39 shallow depth of fieldI am going to start out this new season of themes with one that is a reproduction of a 1930’s photograph.  In this, I am demonstrating the fading of the LifeSaver on the candy as it gets further from the camera.  Notice the lifesaver in front lower right is sort of in focus but the next two front facing lifesavers on the right are the focus point.  I am using lighting that is coming from the camera’s right instead of using a flash on top of the camera – throwing the unique shadows – copying the candies shape.

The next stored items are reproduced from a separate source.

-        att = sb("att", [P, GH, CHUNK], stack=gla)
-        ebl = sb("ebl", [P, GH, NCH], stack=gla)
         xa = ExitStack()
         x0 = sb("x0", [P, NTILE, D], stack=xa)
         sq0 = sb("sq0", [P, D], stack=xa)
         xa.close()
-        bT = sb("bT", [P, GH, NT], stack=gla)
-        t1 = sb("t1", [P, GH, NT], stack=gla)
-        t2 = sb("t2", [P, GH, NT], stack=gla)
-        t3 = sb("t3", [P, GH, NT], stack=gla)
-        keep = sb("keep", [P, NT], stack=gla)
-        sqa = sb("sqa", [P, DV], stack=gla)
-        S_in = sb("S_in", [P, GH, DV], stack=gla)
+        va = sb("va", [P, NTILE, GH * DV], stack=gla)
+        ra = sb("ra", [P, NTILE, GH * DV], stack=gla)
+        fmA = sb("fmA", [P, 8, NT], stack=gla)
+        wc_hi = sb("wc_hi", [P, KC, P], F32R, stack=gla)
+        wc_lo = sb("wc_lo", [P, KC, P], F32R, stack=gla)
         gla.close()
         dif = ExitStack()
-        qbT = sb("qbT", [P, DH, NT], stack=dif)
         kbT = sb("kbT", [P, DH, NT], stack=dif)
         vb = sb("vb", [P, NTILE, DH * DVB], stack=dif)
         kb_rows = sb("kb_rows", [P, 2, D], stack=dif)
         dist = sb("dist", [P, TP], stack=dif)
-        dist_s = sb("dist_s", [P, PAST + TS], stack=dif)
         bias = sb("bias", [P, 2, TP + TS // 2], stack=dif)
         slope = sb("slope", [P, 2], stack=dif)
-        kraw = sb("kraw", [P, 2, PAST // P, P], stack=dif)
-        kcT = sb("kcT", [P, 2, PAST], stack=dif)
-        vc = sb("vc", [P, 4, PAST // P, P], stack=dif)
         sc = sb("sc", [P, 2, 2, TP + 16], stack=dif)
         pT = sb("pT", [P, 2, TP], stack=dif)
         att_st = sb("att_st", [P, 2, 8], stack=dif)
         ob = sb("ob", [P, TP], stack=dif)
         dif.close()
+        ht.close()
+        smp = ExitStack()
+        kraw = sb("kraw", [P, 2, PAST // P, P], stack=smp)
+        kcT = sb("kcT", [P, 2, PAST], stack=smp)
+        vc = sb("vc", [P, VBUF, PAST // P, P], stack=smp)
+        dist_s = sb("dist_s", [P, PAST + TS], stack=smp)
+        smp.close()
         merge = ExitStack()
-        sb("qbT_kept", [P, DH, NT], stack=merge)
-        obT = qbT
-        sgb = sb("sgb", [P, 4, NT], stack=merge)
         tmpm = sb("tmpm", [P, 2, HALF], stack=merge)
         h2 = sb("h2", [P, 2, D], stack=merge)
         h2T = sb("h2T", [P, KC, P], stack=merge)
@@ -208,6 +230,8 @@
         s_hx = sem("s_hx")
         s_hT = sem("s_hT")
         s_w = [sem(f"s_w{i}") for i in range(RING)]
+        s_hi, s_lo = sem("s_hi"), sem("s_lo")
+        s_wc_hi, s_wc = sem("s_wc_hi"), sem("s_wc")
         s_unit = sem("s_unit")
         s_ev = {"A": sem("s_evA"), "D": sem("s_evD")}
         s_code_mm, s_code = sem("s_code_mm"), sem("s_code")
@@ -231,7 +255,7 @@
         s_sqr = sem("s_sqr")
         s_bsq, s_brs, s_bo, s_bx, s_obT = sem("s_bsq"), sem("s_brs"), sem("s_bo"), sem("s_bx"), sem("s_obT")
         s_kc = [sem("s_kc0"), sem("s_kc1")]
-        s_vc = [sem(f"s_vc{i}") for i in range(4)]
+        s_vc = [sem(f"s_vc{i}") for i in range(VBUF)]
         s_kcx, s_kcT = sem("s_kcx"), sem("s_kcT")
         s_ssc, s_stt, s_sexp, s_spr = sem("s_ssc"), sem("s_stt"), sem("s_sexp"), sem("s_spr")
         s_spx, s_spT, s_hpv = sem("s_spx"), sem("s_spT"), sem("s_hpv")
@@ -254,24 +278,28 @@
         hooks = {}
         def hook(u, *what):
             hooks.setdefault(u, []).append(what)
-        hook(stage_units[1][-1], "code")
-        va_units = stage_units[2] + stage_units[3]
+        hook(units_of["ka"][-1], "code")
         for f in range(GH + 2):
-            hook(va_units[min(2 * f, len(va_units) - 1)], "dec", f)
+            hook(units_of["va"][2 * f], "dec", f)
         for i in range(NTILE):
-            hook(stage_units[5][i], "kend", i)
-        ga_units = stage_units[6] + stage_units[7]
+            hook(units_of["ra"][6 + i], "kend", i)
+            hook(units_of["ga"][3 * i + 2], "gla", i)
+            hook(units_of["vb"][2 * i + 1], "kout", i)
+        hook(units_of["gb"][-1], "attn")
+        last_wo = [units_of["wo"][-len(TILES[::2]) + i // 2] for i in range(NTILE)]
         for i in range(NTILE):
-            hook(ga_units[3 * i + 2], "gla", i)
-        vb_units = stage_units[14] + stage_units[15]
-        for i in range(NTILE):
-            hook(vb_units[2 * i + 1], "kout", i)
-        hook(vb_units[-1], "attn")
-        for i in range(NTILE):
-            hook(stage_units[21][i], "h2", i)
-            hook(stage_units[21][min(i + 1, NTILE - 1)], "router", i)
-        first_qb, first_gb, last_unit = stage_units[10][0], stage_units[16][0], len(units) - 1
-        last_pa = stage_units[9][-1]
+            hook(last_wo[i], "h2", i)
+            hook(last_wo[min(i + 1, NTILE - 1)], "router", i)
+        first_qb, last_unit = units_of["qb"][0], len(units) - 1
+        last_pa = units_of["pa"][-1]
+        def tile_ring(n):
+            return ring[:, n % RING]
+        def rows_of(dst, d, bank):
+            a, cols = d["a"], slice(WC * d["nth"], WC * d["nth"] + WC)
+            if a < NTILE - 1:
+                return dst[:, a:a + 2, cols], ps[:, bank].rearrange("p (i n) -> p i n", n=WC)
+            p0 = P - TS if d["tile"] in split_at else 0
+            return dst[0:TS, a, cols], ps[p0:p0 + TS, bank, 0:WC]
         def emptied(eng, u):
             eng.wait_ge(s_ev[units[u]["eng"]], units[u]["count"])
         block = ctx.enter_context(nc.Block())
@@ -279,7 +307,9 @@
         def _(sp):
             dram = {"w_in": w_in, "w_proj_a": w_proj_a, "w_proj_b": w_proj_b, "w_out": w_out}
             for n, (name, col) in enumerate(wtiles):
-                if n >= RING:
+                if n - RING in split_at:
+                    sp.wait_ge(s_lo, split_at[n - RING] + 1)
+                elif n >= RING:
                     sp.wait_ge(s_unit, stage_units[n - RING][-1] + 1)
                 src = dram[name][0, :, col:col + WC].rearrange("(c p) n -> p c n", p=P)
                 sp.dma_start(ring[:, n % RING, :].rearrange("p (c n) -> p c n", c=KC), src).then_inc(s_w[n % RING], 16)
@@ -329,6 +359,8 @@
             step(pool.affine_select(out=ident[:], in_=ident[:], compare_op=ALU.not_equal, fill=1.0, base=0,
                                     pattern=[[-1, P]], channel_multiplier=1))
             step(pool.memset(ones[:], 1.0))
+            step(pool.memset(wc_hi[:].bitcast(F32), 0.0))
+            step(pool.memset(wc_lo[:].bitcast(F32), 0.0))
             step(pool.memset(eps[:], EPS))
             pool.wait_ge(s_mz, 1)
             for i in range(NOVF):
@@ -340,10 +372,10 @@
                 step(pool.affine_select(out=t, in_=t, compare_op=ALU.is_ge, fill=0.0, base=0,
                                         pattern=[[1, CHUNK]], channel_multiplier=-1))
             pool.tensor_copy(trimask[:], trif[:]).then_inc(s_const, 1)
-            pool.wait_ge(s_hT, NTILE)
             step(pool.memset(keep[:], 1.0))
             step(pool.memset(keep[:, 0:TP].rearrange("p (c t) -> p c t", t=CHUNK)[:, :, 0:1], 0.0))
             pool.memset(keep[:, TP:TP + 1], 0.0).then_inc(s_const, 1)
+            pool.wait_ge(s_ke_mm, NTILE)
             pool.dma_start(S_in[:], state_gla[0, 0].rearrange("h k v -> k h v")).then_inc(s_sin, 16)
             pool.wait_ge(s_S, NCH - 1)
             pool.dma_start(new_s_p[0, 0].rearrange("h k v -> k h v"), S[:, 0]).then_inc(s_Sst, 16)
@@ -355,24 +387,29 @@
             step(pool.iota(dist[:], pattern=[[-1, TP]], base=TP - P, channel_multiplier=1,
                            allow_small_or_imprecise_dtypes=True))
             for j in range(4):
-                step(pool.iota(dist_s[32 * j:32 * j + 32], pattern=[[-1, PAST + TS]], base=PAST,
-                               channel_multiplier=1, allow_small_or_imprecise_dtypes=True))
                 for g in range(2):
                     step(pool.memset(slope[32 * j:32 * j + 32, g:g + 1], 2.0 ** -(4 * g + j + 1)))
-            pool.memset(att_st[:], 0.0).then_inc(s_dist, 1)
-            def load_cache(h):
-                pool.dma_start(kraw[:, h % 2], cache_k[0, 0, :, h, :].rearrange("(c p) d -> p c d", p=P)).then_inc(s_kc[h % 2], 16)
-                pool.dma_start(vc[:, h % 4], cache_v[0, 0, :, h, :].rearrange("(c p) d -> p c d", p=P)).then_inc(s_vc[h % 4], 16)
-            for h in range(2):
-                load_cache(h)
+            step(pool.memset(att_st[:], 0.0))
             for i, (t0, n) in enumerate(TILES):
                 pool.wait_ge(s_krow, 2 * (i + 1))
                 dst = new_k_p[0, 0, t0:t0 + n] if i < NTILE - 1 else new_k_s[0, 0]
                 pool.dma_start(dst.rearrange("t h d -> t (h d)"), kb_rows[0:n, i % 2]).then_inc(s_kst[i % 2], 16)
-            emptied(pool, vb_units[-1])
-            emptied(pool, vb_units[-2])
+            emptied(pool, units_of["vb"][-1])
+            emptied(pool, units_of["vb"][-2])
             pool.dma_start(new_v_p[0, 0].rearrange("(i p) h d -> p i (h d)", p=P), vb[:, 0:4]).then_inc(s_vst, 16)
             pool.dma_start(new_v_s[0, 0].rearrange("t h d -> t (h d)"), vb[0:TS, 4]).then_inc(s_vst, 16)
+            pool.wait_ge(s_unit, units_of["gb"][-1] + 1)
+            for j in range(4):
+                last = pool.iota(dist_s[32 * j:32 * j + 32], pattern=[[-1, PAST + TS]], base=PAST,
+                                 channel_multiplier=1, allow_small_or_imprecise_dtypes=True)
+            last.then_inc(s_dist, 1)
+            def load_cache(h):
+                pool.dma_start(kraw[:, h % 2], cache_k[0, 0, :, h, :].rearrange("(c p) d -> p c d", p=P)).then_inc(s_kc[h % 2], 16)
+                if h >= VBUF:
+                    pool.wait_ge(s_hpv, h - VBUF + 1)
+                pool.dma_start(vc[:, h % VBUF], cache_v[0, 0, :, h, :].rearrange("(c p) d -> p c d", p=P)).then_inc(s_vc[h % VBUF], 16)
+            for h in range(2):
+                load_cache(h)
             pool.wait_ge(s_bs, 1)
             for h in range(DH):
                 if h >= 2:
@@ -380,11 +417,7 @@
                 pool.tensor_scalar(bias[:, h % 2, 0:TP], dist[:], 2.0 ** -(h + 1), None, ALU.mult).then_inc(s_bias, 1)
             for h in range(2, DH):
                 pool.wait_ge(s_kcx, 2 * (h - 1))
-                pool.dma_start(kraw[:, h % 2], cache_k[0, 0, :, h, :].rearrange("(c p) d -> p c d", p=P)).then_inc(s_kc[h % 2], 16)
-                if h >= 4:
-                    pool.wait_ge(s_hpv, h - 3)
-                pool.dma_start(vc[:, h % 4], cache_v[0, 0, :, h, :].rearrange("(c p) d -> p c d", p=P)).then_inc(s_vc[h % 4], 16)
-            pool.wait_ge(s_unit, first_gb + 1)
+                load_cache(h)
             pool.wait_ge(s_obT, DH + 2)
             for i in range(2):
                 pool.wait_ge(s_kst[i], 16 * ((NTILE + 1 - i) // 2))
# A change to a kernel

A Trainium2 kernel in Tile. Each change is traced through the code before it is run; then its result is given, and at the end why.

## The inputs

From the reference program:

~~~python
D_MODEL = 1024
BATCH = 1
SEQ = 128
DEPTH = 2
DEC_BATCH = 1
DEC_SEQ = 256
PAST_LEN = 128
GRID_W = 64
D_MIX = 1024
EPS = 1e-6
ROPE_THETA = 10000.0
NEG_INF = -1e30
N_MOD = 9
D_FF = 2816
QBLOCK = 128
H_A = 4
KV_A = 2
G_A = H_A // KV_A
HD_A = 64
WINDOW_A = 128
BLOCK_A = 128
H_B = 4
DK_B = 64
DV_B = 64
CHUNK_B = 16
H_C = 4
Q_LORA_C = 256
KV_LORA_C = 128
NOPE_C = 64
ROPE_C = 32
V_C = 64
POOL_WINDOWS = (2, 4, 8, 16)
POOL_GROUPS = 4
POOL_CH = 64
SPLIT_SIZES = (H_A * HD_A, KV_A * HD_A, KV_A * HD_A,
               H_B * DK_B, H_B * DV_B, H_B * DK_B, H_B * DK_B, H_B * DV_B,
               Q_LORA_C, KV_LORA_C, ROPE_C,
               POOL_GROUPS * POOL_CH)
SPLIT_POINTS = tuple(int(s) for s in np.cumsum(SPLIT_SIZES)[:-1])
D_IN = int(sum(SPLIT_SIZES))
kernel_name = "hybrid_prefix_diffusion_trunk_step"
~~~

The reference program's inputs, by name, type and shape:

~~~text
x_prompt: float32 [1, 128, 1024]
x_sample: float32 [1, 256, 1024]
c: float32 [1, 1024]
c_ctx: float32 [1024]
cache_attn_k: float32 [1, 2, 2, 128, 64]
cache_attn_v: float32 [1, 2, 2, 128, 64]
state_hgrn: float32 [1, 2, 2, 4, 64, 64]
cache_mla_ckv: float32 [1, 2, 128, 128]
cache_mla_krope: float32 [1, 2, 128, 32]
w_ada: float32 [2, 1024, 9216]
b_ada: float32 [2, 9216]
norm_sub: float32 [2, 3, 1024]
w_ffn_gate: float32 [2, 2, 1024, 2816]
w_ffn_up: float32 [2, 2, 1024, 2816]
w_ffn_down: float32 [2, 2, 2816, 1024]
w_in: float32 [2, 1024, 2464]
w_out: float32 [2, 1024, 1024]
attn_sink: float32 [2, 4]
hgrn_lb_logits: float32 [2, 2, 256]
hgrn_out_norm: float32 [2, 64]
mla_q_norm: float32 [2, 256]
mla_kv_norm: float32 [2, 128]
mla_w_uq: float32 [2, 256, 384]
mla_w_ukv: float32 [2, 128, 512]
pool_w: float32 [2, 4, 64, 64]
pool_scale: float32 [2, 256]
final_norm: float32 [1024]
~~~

To give credit – this is a copy of one of Ruth Bernhard photos

 

Ruth Bernhard was born on October 14, 1905 in Werder, Germany, near Berlin. Daughter of the legendary graphic artist and type designer Lucian Bernhard, Ruth moved from her native Germany to New York at the age of twenty-one. There, her…artistic life blossomed among the designers and artists of the new modernist movement who inhabited the vibrant cultural center that was New York in the thirties. A 1935 encounter in California with photographer Edward Weston led to her passion for photography as an artistic medium, and thus began her unending commitment to the making of exquisitely perfected photographs. The first image she made after meeting Weston, “Creation, 1936”, a hand cradling a doll’s head, remains her favorite. “When I am working on a still life,” she later explained, “it might be days before I make an exposure, and then it will be only one negative.”

Ruth’s photography began appearing in print in the early 1930s, and in the June 1939 issue of U.S. Camera, she was “the American Aces” cover story. By that time, she had produced work on many subjects: children, shells, animals, dolls, still lifes, and nudes. Ruth’s first photograph of the nude was in 1934, but she did not begin concentrating on the genre until the 1950s and 60s. Bernhard worked for decades in a male-dominated field before her own achievements were appreciated. At a time when women were rarely acknowledged in photography, Ruth carved out her own trademark style.

During her lifetime she had more than 200 exhibitions around the world and innumerable books have reproduced her images. Since 1996, her works have become part of the permanent archive of Princeton University.

Ruth Bernhard died on December 18, 2006 at her home in San Francisco, California.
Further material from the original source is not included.